I was determined to write a book and narrate a story that I believed had to be shared with a wide audience. I was well prepared with thoughts and ideas about what I wanted to write, but I had no idea about the road ahead. I didn’t lack confidence. I had some writing experience, but certainly not at the level of authoring a book. I wasn’t concerned about commitment or perseverance either. I have always been up to a challenge and the longer and harder the road to victory the more I dig in and embrace it. But I knew I needed a strategy with a winning design.
During my career as a criminal investigator, I learned how to talk with people and gather information and how to be thorough and patient and truthful.
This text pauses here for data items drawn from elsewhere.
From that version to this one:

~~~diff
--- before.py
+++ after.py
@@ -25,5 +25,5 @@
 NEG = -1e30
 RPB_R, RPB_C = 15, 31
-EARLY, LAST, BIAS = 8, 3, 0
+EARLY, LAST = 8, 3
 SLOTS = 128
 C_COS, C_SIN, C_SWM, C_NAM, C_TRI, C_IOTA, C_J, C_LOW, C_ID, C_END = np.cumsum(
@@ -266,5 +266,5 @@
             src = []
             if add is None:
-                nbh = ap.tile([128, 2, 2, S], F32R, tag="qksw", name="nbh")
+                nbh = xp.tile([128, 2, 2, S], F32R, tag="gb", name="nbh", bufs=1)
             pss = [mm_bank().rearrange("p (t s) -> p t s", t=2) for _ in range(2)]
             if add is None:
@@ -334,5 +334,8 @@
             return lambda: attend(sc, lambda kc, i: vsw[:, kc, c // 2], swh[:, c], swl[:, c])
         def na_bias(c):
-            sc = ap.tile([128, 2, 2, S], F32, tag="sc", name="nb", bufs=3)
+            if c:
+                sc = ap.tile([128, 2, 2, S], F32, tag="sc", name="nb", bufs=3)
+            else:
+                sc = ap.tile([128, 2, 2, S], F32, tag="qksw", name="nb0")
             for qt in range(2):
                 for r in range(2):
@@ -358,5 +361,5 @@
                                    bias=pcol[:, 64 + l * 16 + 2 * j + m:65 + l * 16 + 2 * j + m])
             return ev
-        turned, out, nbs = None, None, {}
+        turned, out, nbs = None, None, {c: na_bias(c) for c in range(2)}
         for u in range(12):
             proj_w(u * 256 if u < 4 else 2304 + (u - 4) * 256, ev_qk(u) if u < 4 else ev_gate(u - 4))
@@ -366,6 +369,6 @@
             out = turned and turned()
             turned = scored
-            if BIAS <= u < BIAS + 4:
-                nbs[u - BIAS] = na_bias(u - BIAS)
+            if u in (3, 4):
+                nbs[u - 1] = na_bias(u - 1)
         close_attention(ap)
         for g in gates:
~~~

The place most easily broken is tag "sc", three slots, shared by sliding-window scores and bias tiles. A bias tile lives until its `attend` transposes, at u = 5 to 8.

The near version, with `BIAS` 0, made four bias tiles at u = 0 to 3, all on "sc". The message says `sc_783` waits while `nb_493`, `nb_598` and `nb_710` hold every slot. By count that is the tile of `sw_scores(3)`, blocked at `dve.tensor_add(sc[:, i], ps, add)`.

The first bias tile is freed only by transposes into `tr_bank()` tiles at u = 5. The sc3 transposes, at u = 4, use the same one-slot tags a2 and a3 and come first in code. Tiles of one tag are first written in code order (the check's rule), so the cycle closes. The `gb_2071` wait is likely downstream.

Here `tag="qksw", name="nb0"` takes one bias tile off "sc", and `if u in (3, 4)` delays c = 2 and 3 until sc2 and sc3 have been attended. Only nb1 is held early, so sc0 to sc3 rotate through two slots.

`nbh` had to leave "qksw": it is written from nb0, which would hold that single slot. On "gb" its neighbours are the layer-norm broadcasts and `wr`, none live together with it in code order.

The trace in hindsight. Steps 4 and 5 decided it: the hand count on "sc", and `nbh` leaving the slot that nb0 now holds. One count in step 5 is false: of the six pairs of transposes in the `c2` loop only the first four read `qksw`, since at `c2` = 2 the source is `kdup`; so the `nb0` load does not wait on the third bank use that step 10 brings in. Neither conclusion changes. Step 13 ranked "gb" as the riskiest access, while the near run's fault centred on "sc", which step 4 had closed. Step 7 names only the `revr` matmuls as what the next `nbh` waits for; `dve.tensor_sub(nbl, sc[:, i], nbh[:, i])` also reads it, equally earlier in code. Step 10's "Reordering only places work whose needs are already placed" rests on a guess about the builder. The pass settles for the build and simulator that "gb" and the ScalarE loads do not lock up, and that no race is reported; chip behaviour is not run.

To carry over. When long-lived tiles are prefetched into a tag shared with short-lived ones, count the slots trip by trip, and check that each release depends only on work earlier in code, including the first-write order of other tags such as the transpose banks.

I also learned to abide by an old Irish proverb, “When you don’t know where you are headed walk slowly.” I knew if I was going to be successful I couldn’t just run down any path and hope I chose the right one.
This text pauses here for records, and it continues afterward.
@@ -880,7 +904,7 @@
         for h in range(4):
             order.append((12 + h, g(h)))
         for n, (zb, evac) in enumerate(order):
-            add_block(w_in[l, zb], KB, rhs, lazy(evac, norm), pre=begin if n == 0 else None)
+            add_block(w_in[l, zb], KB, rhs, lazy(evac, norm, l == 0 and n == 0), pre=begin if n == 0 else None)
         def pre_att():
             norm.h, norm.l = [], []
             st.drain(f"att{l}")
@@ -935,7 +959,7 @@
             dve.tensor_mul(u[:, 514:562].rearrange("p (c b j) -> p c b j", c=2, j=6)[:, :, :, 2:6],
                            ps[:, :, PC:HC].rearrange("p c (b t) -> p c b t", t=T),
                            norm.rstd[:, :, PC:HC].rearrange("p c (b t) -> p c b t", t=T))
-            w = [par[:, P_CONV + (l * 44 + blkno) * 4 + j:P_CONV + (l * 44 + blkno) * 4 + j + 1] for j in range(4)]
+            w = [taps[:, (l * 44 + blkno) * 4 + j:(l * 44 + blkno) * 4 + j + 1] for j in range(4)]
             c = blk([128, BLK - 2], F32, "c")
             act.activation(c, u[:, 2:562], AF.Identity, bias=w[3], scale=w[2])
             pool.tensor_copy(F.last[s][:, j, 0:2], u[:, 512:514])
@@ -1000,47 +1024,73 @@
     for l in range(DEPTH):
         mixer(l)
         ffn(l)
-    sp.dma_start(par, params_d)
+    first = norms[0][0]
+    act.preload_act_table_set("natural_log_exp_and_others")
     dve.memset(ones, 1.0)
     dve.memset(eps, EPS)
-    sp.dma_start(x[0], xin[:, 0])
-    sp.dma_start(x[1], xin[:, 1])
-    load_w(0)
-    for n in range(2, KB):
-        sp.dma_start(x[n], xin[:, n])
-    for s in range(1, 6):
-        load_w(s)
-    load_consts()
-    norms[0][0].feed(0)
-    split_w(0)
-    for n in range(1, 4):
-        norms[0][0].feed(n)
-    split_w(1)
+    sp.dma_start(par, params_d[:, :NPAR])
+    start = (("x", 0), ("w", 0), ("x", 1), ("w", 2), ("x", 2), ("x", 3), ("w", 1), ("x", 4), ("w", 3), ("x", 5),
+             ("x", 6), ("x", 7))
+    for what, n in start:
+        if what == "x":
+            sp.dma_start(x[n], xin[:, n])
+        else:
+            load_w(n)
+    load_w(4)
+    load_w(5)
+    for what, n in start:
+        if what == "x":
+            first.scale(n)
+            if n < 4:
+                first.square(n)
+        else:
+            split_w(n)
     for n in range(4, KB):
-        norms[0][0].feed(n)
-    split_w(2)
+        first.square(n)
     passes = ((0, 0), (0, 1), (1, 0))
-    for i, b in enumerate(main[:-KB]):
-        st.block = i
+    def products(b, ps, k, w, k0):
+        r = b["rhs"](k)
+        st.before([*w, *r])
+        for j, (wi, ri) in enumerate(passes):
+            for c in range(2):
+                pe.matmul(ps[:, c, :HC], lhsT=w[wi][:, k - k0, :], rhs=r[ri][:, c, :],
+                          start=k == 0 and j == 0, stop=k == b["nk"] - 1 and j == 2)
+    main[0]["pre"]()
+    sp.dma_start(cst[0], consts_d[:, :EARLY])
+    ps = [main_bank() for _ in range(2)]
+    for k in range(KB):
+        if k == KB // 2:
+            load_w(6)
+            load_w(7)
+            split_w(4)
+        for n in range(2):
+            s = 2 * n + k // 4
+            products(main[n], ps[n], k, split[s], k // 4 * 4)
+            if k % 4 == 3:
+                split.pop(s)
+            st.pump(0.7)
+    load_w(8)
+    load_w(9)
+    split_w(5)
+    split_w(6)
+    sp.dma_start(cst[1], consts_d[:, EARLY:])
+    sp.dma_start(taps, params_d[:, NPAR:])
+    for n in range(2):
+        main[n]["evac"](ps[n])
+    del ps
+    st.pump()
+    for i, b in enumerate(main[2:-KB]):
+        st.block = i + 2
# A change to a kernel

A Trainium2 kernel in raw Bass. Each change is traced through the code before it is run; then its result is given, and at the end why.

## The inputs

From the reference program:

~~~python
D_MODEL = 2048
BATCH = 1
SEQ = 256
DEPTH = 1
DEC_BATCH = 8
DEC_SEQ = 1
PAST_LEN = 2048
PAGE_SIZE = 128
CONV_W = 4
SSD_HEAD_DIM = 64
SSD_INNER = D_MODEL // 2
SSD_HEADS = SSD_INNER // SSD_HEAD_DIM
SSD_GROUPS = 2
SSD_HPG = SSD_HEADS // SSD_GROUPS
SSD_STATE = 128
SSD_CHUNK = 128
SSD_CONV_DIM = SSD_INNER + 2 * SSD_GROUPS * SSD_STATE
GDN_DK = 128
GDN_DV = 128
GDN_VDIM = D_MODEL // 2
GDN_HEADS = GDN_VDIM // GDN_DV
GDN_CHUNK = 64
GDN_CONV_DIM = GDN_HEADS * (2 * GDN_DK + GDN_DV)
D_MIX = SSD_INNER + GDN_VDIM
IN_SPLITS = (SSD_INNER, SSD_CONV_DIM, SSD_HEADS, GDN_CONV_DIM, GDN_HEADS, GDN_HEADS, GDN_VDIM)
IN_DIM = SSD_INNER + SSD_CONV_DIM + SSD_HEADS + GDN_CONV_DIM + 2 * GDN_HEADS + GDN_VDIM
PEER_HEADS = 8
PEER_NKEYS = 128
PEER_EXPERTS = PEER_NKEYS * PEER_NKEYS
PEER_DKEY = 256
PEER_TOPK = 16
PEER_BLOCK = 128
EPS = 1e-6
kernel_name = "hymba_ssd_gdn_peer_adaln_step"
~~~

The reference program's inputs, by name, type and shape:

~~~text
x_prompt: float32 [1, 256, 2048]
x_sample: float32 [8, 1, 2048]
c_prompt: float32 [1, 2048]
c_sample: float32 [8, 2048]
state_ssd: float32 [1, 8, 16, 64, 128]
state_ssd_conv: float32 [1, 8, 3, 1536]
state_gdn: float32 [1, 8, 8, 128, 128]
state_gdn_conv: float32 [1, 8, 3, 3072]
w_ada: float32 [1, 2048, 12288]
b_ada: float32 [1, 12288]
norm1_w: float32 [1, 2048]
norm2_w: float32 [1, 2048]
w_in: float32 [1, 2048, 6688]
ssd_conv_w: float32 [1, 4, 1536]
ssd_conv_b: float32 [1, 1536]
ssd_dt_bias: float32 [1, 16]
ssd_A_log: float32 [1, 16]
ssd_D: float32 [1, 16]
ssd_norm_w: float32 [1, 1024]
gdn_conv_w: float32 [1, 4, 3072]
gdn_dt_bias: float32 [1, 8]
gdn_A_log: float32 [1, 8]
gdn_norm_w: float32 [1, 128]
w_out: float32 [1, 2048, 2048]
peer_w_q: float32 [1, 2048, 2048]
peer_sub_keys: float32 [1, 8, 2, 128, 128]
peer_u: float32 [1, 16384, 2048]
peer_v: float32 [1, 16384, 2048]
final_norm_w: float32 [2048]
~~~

I’ve also learned a bit about situational humility. I’ve had to recognize that, “I don’t know what I don’t know,”, but there are those that do know, and I need to call on them and their expertise for help. It may be hard to accept at first, but the more you do it, the wiser you become. I knew that I didn’t have a clue about where to begin or where I was headed. I recognized the need for a guide to take my hand and lead me into the forest and show me the pathways that would bring me to a clearing and my final destination. Thankfully I found her.
I had taken writing classes where students critiqued each other’s work, and while it was good to listen to others, I found that they were writing in different genres and they really couldn’t identify with what I was trying to convey. In fairness I didn’t connect well with their work either. I searched the internet for writing groups and writing coaches in the Boston area who may be able to help but came up empty there as well. Many listed true crime as a genre they were interested in, but their specialty genres were more in the areas of fantasy, science fiction, self-help, nutrition and young adult. I couldn’t take a chance on just anyone and, if I failed, have no one to blame but myself.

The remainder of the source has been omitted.